(STORED DATA)
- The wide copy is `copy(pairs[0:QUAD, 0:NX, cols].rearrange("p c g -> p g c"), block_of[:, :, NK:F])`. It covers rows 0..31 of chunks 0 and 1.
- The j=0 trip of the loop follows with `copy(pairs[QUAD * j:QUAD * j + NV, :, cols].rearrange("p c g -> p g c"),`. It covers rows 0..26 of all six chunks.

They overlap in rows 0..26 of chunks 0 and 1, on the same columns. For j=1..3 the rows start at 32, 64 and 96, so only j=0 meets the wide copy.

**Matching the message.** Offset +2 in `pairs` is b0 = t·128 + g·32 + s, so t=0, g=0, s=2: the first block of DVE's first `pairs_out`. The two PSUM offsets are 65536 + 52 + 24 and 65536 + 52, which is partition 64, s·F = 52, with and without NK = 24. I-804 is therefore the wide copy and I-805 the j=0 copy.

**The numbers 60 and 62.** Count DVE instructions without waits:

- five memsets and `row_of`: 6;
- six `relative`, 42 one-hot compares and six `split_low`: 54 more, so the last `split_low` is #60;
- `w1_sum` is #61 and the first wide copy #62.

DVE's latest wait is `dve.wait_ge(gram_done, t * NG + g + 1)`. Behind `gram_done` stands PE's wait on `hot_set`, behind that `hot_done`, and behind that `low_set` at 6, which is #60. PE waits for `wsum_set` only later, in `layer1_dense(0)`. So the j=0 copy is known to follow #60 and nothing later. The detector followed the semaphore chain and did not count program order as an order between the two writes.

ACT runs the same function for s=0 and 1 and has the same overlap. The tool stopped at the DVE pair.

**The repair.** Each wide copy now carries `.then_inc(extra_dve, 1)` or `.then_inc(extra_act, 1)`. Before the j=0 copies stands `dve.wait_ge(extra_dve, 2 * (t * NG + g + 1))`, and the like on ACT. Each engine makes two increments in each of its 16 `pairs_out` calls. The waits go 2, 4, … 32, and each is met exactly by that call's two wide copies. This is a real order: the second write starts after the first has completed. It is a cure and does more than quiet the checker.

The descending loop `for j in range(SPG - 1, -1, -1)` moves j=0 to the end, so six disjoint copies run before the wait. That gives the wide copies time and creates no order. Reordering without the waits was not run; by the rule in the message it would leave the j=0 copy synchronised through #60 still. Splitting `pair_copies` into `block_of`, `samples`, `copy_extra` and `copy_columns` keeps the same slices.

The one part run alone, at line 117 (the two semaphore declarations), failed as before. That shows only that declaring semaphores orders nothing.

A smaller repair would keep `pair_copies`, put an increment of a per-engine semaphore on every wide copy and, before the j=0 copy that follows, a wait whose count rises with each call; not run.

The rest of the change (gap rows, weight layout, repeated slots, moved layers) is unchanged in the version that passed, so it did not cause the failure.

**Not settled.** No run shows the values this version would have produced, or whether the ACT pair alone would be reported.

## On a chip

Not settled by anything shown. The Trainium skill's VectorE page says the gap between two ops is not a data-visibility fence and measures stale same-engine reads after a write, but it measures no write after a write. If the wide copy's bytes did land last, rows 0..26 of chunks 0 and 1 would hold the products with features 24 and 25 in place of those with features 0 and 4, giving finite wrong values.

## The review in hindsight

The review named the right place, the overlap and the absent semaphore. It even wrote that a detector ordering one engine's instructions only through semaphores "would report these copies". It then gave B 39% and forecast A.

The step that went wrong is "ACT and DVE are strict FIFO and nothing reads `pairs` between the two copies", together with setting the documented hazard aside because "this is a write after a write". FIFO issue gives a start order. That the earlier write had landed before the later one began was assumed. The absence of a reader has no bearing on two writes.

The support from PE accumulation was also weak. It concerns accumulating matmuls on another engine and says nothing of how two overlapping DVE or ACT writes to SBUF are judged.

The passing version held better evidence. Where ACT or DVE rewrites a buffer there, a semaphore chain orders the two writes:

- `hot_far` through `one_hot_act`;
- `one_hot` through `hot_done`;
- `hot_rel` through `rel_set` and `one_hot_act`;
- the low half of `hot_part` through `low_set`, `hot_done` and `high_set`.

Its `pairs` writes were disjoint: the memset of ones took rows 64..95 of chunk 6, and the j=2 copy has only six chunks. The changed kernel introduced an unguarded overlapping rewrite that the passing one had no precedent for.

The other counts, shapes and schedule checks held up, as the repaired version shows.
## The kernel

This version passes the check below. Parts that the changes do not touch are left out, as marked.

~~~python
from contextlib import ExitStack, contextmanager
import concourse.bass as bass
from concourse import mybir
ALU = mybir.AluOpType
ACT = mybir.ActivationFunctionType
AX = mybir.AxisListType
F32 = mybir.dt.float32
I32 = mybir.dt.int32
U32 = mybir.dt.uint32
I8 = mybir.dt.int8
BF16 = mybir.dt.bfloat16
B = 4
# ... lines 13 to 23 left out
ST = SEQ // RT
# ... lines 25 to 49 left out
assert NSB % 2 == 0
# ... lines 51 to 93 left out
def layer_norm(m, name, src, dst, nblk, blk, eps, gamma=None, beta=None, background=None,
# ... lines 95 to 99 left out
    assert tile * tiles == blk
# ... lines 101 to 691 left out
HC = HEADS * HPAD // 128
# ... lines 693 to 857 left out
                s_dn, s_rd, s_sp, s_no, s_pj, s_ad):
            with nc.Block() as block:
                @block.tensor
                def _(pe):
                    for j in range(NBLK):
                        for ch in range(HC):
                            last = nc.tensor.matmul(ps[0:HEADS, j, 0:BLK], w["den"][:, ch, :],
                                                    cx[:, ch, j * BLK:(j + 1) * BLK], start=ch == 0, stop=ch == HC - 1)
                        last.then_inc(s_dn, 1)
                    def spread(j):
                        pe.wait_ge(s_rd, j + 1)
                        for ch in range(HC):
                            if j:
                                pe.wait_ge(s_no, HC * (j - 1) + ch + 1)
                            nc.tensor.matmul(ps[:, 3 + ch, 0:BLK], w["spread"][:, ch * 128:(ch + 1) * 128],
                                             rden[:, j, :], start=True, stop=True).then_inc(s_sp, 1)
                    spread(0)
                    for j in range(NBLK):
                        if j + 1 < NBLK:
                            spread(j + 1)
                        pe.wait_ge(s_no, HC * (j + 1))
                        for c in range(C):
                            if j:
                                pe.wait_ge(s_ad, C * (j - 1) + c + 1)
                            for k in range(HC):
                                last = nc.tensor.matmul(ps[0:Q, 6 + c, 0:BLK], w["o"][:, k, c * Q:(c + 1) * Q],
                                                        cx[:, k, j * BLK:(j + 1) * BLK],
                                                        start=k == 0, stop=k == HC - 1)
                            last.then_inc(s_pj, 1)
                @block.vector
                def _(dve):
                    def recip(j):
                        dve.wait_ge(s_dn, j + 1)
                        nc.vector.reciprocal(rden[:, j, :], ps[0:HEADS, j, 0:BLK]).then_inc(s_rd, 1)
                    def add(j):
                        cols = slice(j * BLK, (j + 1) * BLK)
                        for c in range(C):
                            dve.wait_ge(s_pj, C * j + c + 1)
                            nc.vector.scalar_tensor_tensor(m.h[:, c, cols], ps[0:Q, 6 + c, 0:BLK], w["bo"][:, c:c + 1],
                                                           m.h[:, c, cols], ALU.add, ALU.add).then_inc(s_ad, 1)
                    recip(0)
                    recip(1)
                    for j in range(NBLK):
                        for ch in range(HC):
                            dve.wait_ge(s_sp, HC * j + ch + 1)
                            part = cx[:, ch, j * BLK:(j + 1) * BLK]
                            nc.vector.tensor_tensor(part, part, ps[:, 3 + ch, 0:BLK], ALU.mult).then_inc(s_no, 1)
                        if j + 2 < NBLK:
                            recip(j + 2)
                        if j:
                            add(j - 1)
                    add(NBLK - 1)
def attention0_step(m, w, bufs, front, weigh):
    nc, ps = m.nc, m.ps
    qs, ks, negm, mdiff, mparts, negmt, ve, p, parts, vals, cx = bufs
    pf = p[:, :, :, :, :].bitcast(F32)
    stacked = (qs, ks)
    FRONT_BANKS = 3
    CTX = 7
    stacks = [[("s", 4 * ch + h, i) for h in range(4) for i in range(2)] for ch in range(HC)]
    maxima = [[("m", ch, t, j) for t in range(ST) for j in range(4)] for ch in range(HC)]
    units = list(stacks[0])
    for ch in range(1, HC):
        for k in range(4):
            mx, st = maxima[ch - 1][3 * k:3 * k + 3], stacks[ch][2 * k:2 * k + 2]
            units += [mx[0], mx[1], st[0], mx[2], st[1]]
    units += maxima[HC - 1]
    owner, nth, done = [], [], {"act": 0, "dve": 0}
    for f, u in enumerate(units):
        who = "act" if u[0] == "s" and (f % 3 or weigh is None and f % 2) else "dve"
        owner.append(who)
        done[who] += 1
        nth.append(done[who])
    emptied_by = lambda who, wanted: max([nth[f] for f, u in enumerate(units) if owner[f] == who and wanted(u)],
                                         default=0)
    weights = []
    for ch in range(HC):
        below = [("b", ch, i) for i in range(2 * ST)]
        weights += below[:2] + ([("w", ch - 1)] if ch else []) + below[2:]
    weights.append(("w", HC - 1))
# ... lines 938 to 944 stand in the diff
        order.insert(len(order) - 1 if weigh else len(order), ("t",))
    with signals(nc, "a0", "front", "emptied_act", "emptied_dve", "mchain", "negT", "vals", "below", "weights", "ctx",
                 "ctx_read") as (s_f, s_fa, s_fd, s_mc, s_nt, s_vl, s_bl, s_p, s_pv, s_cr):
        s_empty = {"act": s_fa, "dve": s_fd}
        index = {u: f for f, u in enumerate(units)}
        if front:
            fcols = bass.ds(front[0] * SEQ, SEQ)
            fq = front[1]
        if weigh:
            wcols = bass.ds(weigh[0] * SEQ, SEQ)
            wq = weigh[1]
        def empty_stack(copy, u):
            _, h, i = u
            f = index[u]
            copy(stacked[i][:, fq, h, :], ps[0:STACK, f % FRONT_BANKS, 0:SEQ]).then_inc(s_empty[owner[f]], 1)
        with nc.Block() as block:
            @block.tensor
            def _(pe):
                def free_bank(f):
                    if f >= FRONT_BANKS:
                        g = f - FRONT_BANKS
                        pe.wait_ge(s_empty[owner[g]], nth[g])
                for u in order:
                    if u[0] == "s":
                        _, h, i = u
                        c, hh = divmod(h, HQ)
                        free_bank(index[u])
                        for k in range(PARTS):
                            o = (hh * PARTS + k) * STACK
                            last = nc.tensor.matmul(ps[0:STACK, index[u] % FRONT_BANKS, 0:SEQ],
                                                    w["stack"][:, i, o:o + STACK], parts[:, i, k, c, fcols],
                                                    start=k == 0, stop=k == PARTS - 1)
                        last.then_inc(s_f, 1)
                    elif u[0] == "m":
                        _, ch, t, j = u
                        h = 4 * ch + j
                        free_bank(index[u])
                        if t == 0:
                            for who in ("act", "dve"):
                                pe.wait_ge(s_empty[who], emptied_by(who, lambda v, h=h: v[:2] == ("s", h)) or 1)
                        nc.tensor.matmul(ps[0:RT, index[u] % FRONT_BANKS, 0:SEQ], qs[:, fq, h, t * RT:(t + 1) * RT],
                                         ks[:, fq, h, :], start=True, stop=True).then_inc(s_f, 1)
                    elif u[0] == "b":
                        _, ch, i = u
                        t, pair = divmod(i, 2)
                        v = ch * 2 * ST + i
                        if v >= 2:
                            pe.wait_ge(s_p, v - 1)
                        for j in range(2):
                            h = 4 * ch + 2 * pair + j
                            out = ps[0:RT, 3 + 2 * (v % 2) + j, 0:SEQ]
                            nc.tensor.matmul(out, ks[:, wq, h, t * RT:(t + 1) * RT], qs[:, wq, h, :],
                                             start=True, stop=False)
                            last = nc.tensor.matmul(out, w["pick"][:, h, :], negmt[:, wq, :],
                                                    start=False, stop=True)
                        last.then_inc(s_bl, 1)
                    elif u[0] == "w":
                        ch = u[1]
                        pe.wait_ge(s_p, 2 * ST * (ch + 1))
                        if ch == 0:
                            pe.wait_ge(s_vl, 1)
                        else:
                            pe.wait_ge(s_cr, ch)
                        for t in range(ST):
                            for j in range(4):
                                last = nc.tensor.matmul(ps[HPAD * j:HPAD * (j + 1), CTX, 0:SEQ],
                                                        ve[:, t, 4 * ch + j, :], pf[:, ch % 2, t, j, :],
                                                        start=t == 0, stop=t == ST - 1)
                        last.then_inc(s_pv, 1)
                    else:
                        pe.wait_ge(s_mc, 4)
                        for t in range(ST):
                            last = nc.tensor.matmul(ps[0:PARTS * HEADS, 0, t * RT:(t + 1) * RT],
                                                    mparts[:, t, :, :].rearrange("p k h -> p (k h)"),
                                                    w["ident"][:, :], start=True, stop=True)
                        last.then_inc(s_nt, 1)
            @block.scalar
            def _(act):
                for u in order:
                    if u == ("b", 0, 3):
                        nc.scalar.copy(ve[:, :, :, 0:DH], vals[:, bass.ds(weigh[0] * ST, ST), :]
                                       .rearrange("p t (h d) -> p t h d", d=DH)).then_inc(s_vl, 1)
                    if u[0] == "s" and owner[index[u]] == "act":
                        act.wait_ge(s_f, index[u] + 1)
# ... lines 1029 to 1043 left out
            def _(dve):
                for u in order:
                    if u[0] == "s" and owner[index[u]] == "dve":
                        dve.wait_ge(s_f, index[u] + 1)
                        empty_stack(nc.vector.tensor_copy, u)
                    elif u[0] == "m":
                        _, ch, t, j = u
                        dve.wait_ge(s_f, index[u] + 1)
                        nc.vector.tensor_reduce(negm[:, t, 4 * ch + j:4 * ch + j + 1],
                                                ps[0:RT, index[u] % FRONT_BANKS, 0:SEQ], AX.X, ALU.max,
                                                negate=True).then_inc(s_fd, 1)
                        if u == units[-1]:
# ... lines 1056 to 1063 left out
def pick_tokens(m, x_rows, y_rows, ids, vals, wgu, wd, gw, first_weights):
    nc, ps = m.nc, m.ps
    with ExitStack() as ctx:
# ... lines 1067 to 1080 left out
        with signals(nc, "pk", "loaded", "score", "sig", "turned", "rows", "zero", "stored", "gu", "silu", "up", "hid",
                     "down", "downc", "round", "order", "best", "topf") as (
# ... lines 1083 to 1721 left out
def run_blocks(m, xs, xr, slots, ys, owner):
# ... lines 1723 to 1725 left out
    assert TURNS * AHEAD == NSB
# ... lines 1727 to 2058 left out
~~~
(End STORED DATA)
ACTION ITEM ▸
Copy out only the lines above from the one with "done[who] += 1" to the one with "order.insert(len(order) - 1", inclusive, exactly as they stand.

TASK RESPONSE ▸
        done[who] += 1
        nth.append(done[who])
    emptied_by = lambda who, wanted: max([nth[f] for f, u in enumerate(units) if owner[f] == who and wanted(u)],
                                         default=0)
    weights = []
    for ch in range(HC):
        below = [("b", ch, i) for i in range(2 * ST)]
        weights += below[:2] + ([("w", ch - 1)] if ch else []) + below[2:]
    weights.append(("w", HC - 1))
# ... lines 938 to 944 stand in the diff
        order.insert(len(order) - 1 if weigh else len(order), ("t",))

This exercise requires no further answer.